▸ Records

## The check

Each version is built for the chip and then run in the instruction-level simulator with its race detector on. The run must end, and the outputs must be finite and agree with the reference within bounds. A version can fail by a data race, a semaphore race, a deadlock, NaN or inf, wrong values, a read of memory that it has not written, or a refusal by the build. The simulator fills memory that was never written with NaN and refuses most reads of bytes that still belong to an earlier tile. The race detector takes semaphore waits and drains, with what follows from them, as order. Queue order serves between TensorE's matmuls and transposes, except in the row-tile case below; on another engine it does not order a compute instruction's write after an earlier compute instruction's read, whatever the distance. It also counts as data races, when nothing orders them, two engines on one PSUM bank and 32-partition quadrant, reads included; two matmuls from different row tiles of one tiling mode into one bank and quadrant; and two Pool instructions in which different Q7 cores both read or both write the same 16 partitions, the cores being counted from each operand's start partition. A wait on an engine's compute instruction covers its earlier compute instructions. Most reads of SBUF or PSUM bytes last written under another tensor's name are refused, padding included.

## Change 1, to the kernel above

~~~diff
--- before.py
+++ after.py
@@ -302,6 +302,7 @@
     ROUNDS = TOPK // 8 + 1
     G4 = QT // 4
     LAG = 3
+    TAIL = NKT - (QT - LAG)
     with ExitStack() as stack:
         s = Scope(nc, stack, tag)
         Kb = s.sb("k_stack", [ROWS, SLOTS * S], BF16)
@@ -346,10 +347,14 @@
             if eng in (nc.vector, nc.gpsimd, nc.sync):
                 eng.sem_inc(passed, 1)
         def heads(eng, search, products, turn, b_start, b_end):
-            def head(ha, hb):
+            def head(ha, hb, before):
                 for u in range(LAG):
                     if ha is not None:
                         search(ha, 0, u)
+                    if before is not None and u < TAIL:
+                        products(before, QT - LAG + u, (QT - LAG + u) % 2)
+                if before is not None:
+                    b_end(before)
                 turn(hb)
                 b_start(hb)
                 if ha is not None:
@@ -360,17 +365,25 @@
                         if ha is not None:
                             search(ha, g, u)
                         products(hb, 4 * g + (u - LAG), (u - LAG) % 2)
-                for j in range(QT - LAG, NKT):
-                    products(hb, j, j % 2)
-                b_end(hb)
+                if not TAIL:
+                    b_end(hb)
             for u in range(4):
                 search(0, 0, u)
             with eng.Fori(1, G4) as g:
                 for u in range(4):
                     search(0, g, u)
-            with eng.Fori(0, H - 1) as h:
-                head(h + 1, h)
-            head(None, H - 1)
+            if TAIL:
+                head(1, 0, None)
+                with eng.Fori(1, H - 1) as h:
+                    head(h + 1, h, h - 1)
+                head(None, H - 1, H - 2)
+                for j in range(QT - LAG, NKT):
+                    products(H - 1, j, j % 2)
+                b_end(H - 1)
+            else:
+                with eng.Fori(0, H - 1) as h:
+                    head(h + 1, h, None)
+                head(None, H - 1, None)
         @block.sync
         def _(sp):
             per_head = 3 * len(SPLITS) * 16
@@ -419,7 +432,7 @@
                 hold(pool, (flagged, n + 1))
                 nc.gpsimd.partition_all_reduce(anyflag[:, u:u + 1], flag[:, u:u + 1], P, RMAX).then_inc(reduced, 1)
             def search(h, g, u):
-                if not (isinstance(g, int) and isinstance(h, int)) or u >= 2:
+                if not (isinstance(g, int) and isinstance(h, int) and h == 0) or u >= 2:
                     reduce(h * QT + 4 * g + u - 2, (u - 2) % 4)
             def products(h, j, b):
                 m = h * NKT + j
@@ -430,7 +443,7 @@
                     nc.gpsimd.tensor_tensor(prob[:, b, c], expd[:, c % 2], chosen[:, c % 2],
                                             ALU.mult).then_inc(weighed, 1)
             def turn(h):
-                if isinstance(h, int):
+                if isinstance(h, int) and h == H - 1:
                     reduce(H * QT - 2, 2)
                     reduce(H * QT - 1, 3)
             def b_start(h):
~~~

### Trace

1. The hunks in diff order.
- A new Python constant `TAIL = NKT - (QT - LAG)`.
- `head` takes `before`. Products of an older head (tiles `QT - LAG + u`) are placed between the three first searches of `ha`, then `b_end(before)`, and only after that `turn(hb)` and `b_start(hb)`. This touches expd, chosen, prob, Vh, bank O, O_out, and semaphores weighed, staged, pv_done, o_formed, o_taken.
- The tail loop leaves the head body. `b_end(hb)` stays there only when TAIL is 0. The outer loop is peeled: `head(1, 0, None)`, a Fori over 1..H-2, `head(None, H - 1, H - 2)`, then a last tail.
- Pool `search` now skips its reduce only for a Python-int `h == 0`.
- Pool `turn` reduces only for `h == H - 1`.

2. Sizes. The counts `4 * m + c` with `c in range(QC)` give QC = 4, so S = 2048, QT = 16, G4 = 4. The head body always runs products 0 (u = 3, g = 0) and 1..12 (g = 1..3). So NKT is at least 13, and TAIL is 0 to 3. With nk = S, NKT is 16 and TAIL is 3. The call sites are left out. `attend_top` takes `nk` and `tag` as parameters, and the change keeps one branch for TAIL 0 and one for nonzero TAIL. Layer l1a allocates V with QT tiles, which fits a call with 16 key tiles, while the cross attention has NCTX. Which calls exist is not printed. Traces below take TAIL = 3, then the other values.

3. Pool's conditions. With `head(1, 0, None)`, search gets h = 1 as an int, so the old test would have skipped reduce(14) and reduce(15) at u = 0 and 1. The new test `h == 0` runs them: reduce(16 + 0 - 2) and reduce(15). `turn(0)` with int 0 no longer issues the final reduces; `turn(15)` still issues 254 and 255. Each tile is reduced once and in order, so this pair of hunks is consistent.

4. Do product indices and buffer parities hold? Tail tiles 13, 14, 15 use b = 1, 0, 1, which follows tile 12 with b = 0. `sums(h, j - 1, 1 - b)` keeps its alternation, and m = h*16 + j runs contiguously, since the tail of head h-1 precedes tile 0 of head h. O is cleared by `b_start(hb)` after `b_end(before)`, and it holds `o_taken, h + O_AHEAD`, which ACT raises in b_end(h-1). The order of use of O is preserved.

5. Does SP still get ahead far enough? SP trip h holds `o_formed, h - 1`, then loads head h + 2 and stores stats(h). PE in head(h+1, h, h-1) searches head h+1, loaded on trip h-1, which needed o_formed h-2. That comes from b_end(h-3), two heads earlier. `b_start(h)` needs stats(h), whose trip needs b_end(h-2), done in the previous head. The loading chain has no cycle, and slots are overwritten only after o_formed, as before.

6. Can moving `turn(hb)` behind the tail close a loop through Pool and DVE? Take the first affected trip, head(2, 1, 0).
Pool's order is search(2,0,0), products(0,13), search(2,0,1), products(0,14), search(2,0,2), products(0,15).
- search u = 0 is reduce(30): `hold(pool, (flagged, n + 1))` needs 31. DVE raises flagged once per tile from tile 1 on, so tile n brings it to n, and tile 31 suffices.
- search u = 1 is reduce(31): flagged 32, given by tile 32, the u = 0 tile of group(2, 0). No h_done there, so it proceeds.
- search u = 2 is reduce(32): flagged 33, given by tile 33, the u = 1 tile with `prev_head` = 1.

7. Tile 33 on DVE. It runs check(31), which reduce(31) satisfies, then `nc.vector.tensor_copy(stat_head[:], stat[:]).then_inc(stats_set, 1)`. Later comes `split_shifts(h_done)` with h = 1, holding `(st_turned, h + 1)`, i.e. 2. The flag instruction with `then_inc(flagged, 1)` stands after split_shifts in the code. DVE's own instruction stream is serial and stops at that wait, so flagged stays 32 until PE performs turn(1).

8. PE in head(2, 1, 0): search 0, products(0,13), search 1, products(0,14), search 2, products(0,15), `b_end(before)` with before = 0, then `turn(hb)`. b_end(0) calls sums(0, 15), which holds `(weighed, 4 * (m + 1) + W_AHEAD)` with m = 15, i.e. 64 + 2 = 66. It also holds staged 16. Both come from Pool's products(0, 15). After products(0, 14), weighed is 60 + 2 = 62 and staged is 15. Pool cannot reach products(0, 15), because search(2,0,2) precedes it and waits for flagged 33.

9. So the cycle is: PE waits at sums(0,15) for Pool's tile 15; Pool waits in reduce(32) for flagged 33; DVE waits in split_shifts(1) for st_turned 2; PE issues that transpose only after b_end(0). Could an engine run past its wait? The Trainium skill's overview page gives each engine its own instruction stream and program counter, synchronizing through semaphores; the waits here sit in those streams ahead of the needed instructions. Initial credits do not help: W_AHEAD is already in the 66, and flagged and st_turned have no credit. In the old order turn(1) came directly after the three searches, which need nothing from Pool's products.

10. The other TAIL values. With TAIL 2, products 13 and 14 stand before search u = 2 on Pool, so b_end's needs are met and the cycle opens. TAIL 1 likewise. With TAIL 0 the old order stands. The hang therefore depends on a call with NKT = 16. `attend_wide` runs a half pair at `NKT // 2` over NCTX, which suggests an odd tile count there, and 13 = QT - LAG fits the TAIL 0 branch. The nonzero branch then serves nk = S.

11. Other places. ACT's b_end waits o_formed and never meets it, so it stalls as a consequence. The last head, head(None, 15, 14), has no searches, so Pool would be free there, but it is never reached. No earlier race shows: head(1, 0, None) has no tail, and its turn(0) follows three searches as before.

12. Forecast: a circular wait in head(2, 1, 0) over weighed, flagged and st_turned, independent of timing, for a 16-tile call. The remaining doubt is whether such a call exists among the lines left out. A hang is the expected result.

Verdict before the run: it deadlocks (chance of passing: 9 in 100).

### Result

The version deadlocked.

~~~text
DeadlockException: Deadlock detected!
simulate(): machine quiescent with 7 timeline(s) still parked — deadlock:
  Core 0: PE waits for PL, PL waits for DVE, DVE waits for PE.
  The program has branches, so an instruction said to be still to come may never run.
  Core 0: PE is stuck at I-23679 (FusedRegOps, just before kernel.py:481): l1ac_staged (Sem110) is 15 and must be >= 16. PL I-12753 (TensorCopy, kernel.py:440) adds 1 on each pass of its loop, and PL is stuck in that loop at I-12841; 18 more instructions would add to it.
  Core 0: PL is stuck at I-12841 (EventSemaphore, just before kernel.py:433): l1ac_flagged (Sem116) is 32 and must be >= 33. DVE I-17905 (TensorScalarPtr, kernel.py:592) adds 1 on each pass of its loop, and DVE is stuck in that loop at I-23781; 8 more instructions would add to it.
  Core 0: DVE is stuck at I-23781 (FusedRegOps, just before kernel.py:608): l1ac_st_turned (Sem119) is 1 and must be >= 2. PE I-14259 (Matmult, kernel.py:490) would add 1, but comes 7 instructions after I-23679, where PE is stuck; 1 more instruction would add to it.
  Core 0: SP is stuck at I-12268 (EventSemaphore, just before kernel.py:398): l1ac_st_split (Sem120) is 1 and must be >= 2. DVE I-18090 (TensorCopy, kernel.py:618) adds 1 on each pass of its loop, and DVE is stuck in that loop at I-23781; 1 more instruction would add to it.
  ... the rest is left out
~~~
---
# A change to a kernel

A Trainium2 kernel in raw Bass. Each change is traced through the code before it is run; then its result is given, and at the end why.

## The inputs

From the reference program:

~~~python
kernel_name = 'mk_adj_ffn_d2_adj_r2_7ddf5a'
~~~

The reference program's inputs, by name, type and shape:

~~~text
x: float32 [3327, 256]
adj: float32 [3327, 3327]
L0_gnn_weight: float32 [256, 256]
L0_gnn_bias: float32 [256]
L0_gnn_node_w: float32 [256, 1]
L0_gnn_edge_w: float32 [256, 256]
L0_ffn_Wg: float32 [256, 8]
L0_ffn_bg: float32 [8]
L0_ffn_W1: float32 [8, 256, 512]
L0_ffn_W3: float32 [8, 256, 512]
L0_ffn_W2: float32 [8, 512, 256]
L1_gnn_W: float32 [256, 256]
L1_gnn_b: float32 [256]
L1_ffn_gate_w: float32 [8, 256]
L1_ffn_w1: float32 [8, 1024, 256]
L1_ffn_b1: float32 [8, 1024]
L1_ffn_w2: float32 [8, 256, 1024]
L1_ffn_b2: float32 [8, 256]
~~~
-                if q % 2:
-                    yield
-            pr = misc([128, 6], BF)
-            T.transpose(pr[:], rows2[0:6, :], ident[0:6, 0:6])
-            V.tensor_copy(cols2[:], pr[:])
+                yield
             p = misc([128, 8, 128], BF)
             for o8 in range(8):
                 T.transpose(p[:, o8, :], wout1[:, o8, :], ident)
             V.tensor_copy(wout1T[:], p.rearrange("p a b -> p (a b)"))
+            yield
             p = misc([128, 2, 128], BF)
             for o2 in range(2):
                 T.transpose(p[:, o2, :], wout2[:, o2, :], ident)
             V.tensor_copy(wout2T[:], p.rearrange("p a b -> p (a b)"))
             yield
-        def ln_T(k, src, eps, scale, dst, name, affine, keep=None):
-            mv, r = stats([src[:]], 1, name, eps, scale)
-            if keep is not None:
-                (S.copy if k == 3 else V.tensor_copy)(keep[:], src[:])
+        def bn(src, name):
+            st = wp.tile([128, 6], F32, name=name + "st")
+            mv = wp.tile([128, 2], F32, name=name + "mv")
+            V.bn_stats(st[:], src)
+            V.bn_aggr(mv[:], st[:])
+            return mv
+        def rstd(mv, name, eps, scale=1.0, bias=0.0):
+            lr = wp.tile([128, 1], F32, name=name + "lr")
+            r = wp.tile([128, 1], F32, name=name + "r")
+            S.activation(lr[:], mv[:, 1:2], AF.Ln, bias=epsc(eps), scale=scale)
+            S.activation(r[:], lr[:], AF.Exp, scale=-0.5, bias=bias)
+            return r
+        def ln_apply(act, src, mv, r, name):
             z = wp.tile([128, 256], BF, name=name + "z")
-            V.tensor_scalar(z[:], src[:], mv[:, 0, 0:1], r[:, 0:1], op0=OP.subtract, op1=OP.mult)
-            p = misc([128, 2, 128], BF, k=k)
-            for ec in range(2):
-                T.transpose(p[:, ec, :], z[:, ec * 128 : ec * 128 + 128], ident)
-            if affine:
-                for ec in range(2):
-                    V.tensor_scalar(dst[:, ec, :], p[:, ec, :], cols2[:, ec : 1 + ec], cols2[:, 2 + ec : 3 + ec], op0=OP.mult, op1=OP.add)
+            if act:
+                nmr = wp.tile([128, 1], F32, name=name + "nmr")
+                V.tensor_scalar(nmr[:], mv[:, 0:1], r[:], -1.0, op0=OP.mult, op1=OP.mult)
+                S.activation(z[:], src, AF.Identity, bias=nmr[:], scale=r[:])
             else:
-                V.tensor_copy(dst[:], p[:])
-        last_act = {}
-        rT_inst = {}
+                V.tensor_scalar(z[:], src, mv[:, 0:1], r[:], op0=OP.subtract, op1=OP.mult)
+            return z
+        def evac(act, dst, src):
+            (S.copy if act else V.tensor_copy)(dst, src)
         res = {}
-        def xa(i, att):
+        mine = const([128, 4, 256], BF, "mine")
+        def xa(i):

▸ How to complete this task
Only the lines above from the line containing "m = h * NKT + j" through the line containing "2. Sizes. The" should be retyped, exactly and with both ends included.

▸ Output below
                 m = h * NKT + j
@@ -430,7 +443,7 @@
                     nc.gpsimd.tensor_tensor(prob[:, b, c], expd[:, c % 2], chosen[:, c % 2],
                                             ALU.mult).then_inc(weighed, 1)
             def turn(h):
-                if isinstance(h, int):
+                if isinstance(h, int) and h == H - 1:
                     reduce(H * QT - 2, 2)
                     reduce(H * QT - 1, 3)
             def b_start(h):
~~~

### Trace

1. The hunks in diff order.
- A new Python constant `TAIL = NKT - (QT - LAG)`.
- `head` takes `before`. Products of an older head (tiles `QT - LAG + u`) are placed between the three first searches of `ha`, then `b_end(before)`, and only after that `turn(hb)` and `b_start(hb)`. This touches expd, chosen, prob, Vh, bank O, O_out, and semaphores weighed, staged, pv_done, o_formed, o_taken.
- The tail loop leaves the head body. `b_end(hb)` stays there only when TAIL is 0. The outer loop is peeled: `head(1, 0, None)`, a Fori over 1..H-2, `head(None, H - 1, H - 2)`, then a last tail.
- Pool `search` now skips its reduce only for a Python-int `h == 0`.
- Pool `turn` reduces only for `h == H - 1`.

2. Sizes. The counts `4 * m + c` with `c in range(QC)` give QC = 4, so S = 2048, QT = 16, G4 = 4. The head body always runs products 0 (u = 3, g = 0) and 1..12 (g = 1..3). So NKT is at least 13, and TAIL is 0 to 3. With nk = S, NKT is 16 and TAIL is 3. The call sites are left out. `attend_top` takes `nk` and `tag` as parameters, and the change keeps one branch for TAIL 0 and one for nonzero TAIL. Layer l1a allocates V with QT tiles, which fits a call with 16 key tiles, while the cross attention has NCTX. Which calls exist is not printed. Traces below take TAIL = 3, then the other values.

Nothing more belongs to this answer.